L'IGF-1 (Insulin-like Growth Factor 1, aussi appelé Somatomédine C) est un polypeptide de 70 acides aminés produit principalement par le foie sous stimulation de l'hormone de croissance (GH) hypophysaire — c'est le biomarqueur central de…

L'IGF-1 (Insulin-like Growth Factor 1, aussi appelé Somatomédine C) est un polypeptide de 70 acides aminés produit principalement par le foie sous stimulation de l'hormone de croissance (GH) hypophysaire — c'est le biomarqueur central de l'activité de l'axe somatotrope (GH → foie → IGF-1) et le principal médiateur systémique des effets anaboliques et métaboliques de la GH sur les tissus périphériques. Comprendre l'IGF-1 est fondamental pour tout usage informé de la HGH exogène, des peptides sécrétagogues de GH (CJC-1295 + ipamorelin, tésamoréline, MK-677), et de tout composé influençant l'axe GH — parce que la GH elle-même est presque impossible à mesurer utilement en dehors des tests dynamiques (elle est libérée en pulses toutes les 3-4 heures, avec 90 % du temps passé à des taux plasmatiques bas voire indétectables), tandis que l'IGF-1 circulant est remarquablement stable sur 24 heures, présente des variations diurnes minimes, et reflète l'activité moyenne de l'axe GH sur les 2-3 dernières semaines. C'est le paramètre biologique unique qui permet à un utilisateur ou à un clinicien de piloter un cycle GH — dose trop faible (IGF-1 inchangé, effets nuls), dose optimale (IGF-1 dans le quartile supérieur de la fourchette normale pour l'âge, effets présents sans excès), dose trop élevée (IGF-1 au-dessus de la fourchette, risques métaboliques et théoriquement oncologiques). Cet article détaille ce qu'est l'IGF-1, sa physiologie, ses fourchettes de référence par âge (fourchettes qui varient significativement avec le laboratoire et la méthode d'assay), l'interprétation des résultats en contexte de cycle GH, les objectifs de dosage selon l'objectif, et les pièges classiques de mesure. Il s'inscrit dans le cluster hormone de croissance et complète directement notre article sur les protocoles de dosage HGH.

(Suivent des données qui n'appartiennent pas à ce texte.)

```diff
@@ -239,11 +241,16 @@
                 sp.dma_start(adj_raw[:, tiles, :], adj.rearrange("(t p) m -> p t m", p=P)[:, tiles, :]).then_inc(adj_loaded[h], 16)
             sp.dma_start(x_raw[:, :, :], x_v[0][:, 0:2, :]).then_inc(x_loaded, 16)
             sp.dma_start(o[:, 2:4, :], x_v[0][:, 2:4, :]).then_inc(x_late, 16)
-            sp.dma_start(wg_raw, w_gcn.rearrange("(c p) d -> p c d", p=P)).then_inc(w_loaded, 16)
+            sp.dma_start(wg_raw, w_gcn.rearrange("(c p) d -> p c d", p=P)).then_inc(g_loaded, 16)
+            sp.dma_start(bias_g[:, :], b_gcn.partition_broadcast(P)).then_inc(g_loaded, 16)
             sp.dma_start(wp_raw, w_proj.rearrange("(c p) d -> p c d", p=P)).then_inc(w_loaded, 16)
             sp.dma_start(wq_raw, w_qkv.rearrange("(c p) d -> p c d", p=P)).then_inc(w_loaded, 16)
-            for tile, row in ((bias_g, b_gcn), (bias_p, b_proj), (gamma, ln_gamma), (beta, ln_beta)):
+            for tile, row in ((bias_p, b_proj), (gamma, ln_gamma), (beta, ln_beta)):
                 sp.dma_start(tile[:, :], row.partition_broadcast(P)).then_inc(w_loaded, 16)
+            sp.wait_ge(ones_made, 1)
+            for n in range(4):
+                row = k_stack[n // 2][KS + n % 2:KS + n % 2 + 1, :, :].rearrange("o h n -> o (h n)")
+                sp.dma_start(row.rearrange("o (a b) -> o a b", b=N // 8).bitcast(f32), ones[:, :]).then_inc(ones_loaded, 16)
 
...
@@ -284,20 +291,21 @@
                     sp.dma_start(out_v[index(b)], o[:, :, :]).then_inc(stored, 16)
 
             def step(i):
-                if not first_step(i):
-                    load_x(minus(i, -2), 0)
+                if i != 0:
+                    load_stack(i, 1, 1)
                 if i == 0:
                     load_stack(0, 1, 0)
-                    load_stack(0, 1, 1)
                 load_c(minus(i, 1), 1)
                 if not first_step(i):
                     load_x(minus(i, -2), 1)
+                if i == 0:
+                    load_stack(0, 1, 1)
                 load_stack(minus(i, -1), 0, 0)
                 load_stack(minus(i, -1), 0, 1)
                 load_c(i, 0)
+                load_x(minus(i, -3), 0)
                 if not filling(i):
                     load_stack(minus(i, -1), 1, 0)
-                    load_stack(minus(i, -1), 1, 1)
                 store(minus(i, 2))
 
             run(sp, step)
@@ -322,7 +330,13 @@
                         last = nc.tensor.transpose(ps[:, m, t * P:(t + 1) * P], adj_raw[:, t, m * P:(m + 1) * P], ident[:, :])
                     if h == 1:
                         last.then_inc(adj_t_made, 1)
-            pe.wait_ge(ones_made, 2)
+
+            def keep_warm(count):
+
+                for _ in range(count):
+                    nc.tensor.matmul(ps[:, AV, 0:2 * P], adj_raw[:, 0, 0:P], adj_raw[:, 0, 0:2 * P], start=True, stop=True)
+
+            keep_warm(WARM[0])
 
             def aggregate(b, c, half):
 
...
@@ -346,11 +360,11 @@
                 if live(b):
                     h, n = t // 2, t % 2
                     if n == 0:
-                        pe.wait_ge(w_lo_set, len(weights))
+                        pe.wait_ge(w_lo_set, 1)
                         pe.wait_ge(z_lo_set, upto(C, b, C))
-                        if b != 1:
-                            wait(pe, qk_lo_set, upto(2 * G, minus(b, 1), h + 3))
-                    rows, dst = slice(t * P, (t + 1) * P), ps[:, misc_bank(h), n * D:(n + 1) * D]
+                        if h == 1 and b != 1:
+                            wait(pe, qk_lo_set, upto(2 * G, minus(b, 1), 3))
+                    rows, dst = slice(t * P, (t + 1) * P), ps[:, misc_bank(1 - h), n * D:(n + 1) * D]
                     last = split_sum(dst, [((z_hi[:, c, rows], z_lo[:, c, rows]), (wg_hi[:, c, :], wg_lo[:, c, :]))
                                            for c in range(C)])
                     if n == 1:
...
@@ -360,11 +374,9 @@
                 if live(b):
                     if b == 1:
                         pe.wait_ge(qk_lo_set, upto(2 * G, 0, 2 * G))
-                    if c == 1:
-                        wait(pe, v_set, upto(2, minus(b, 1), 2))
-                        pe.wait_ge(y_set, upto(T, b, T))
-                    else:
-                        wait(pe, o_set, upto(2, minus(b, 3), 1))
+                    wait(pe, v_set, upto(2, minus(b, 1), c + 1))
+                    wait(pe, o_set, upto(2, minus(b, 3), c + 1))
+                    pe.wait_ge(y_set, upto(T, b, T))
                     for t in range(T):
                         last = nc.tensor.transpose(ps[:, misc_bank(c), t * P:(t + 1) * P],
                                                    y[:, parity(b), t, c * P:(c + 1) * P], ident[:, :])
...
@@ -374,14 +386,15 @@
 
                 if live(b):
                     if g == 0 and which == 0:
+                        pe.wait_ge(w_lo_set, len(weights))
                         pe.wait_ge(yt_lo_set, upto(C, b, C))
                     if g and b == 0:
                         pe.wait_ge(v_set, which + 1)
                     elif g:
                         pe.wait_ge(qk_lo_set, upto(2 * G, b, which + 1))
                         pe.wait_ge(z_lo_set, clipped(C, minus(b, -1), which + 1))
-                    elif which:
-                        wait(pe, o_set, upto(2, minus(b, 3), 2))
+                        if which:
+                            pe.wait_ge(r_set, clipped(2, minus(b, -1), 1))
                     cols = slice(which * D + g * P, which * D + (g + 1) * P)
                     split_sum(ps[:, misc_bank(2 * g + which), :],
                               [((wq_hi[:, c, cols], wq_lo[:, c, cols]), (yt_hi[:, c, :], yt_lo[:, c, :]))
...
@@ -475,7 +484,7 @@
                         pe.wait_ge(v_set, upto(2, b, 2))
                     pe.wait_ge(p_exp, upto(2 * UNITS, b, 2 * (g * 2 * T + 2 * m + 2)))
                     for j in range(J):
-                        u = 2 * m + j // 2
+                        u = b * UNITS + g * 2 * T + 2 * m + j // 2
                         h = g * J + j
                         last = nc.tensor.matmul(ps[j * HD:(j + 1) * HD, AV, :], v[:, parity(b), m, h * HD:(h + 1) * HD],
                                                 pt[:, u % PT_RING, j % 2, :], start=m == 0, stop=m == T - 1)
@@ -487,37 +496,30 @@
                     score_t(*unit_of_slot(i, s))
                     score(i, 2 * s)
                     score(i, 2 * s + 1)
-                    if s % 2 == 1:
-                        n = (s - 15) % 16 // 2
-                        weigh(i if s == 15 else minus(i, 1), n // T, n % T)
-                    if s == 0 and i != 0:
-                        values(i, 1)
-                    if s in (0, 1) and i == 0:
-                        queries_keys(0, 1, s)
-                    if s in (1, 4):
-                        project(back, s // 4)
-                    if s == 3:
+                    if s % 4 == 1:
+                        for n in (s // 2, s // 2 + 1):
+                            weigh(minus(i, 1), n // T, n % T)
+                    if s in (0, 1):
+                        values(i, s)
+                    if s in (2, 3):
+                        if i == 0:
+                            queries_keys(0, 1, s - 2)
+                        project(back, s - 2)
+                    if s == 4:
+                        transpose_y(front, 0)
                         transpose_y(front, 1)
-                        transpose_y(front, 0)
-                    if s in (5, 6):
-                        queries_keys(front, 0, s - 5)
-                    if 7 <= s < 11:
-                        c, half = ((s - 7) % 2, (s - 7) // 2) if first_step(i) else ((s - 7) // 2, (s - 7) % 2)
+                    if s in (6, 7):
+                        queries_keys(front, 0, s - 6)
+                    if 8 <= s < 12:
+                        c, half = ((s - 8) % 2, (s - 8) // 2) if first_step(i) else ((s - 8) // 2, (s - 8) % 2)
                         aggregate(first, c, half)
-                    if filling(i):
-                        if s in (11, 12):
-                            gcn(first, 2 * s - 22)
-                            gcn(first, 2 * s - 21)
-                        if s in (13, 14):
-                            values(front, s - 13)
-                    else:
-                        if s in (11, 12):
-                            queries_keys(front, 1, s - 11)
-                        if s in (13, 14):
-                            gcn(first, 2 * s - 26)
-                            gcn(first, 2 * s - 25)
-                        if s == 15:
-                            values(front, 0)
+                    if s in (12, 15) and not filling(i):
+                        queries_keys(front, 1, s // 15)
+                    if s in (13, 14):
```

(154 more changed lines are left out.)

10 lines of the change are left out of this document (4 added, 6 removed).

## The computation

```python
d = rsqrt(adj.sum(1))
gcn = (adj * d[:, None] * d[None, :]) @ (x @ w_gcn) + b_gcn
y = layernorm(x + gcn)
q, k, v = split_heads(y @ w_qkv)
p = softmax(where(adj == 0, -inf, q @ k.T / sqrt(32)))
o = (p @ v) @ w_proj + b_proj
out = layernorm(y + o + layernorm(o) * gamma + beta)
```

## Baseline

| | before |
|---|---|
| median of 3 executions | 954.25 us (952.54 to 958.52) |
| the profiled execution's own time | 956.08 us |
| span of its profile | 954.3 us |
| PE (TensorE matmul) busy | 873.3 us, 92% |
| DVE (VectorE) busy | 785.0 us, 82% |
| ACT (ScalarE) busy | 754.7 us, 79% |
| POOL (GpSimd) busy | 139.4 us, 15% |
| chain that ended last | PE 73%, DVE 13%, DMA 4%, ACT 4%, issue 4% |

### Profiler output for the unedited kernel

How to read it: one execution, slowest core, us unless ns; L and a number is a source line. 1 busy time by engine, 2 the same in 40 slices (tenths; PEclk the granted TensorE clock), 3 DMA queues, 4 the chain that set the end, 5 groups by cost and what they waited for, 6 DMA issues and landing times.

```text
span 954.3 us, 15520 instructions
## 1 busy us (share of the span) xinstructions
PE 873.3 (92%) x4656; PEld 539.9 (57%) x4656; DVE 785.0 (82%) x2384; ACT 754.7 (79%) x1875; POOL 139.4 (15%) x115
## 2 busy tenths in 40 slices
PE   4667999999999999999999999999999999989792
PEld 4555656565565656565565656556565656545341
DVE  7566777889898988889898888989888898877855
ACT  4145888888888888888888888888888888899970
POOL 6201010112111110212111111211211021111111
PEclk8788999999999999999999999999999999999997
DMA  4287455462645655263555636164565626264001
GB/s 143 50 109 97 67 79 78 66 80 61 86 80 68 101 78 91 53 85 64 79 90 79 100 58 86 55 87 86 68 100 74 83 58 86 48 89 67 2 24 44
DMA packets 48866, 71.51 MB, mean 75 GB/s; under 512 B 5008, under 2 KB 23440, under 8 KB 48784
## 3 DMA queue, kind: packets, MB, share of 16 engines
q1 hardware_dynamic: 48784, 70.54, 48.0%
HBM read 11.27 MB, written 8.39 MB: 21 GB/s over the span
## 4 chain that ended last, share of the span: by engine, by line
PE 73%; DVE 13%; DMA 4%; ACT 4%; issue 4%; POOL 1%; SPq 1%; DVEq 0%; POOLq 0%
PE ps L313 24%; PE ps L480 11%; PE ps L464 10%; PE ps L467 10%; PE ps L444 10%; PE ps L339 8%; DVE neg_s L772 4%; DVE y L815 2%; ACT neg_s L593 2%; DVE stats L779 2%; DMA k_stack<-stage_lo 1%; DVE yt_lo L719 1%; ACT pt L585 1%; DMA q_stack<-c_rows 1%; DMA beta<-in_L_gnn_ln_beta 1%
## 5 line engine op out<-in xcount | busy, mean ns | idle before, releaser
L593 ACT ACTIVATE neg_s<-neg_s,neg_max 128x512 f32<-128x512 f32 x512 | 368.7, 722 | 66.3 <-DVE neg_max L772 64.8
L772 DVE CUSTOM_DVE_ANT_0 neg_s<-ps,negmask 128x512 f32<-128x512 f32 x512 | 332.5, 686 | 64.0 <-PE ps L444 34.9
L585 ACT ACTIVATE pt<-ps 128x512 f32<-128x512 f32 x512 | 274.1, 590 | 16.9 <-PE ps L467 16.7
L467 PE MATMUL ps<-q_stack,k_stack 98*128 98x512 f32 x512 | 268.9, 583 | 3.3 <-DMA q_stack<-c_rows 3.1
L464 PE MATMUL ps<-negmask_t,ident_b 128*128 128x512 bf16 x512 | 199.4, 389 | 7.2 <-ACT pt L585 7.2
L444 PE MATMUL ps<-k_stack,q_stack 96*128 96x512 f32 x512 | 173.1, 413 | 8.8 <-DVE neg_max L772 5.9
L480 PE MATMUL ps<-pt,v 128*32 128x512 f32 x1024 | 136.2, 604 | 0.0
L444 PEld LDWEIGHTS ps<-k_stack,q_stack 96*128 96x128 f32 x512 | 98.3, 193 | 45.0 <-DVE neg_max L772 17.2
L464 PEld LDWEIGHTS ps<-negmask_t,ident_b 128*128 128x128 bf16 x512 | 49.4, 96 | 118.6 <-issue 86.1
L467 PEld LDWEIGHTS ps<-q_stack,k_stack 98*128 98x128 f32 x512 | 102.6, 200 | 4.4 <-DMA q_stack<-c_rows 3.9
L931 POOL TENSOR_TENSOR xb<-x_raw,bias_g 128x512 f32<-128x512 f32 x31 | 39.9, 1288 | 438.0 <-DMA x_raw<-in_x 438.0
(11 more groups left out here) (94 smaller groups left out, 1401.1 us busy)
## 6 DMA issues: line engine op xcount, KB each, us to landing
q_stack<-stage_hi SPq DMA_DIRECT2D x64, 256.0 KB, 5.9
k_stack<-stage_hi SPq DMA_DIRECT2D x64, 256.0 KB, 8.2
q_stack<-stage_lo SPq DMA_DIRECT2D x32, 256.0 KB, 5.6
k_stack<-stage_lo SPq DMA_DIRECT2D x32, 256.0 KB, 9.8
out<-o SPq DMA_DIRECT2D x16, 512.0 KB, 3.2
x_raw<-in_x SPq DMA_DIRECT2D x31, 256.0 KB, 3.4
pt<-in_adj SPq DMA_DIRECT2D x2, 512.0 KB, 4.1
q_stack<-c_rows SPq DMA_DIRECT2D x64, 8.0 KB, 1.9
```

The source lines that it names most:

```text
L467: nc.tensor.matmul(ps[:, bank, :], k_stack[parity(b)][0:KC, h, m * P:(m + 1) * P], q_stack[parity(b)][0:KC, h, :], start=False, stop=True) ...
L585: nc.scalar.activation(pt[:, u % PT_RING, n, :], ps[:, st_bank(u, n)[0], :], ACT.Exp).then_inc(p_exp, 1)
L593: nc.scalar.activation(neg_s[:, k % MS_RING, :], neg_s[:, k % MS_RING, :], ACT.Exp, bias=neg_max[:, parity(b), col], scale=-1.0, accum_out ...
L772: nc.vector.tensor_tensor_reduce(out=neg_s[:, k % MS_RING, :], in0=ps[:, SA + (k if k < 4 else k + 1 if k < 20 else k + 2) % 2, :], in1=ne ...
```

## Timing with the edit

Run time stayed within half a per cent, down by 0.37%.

L'axe GH-IGF-1 : la biologie fondamentale

L'IGF-1 est le maillon aval d'une cascade neurohormonale complexe qui va de l'hypothalamus au foie, en passant par l'hypophyse — l'axe somatotrope.

La cascade en 4 étapes

  1. Hypothalamus libère la GHRH (Growth Hormone-Releasing Hormone) et son antagoniste la somatostatine

  2. Hypophyse antérieure (cellules somatotropes) libère la GH sous influence combinée de la GHRH (stimule) et de la somatostatine (inhibe) — libération pulsatile toutes les 3-4 heures, avec un pic majeur pendant le sommeil profond nocturne

  3. Foie (hépatocytes) reçoit la GH via son récepteur (GHR), active la cascade JAK2/STAT5, et synthétise l'IGF-1 qu'il libère dans la circulation

  4. Tissus périphériques (muscle, os, tissu adipeux, cerveau, autres) reçoivent l'IGF-1 via le récepteur IGF-1R et médient les effets anaboliques et métaboliques

Le rétrocontrôle négatif

L'IGF-1 circulant exerce un rétrocontrôle négatif sur l'hypothalamus (stimulant la somatostatine, inhibant la GHRH) et sur l'hypophyse (freinant la libération de GH). Ce rétrocontrôle explique pourquoi :

  • Une injection de HGH exogène à long terme freine partiellement la sécrétion endogène de GH (via rétrocontrôle IGF-1)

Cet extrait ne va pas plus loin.